Try it: Among the records, which lines hold the word "free"? Pick them out.

Extracted data entries

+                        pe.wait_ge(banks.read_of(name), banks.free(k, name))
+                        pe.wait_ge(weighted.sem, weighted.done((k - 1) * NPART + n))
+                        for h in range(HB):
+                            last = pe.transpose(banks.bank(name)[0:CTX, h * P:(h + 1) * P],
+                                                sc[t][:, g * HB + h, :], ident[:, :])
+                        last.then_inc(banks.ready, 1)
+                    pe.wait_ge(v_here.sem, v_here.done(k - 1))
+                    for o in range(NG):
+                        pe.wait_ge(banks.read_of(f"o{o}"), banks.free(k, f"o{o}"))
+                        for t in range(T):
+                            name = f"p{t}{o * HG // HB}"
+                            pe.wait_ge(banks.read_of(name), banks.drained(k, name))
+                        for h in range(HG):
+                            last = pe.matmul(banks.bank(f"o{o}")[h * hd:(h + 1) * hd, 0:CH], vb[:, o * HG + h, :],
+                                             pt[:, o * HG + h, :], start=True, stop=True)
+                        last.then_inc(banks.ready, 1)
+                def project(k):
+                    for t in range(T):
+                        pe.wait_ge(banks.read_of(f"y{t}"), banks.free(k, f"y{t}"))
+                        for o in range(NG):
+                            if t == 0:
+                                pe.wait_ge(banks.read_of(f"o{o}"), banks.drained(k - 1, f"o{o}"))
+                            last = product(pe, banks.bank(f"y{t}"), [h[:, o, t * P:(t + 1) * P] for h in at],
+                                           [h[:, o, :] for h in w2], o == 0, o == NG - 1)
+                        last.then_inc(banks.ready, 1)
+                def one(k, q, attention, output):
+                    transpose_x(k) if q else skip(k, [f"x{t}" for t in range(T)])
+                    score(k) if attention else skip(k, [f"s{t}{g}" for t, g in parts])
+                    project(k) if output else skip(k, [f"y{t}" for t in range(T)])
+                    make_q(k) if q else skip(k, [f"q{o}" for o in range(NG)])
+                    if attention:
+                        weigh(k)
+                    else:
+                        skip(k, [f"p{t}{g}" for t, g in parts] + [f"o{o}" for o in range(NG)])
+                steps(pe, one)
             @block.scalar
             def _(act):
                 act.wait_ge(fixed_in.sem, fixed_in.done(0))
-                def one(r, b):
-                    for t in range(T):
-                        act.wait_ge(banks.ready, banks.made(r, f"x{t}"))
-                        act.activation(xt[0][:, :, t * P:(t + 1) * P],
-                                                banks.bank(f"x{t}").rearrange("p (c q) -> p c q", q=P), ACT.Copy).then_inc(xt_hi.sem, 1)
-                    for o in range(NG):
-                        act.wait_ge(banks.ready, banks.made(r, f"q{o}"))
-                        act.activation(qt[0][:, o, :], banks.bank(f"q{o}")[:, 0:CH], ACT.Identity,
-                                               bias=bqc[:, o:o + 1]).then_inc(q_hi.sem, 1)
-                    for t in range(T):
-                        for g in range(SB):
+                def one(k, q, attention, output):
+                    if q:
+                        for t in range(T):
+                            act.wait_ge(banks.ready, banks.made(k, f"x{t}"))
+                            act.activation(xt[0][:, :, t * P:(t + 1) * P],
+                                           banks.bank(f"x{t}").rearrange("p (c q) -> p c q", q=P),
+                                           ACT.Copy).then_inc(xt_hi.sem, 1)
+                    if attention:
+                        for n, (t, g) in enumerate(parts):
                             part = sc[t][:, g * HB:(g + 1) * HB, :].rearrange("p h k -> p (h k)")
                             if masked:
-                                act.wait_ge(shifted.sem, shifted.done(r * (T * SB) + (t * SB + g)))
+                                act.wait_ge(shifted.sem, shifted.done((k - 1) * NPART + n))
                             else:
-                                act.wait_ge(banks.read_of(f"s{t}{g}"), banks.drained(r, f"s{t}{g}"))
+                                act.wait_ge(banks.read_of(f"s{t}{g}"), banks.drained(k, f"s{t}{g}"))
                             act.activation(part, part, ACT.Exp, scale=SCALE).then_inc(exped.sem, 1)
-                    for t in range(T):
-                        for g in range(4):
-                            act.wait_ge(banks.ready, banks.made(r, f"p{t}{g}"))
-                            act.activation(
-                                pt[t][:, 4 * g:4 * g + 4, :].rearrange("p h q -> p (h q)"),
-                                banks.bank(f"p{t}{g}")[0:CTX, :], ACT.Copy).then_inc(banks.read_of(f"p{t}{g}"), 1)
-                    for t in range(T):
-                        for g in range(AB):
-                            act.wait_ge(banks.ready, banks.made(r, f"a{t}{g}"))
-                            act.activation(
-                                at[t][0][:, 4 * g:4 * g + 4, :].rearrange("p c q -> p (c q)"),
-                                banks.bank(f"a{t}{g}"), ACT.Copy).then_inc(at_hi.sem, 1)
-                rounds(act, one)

Your solution:
+                        pe.wait_ge(banks.read_of(name), banks.free(k, name))
+                        pe.wait_ge(banks.read_of(f"o{o}"), banks.free(k, f"o{o}"))
+                        pe.wait_ge(banks.read_of(f"y{t}"), banks.free(k, f"y{t}"))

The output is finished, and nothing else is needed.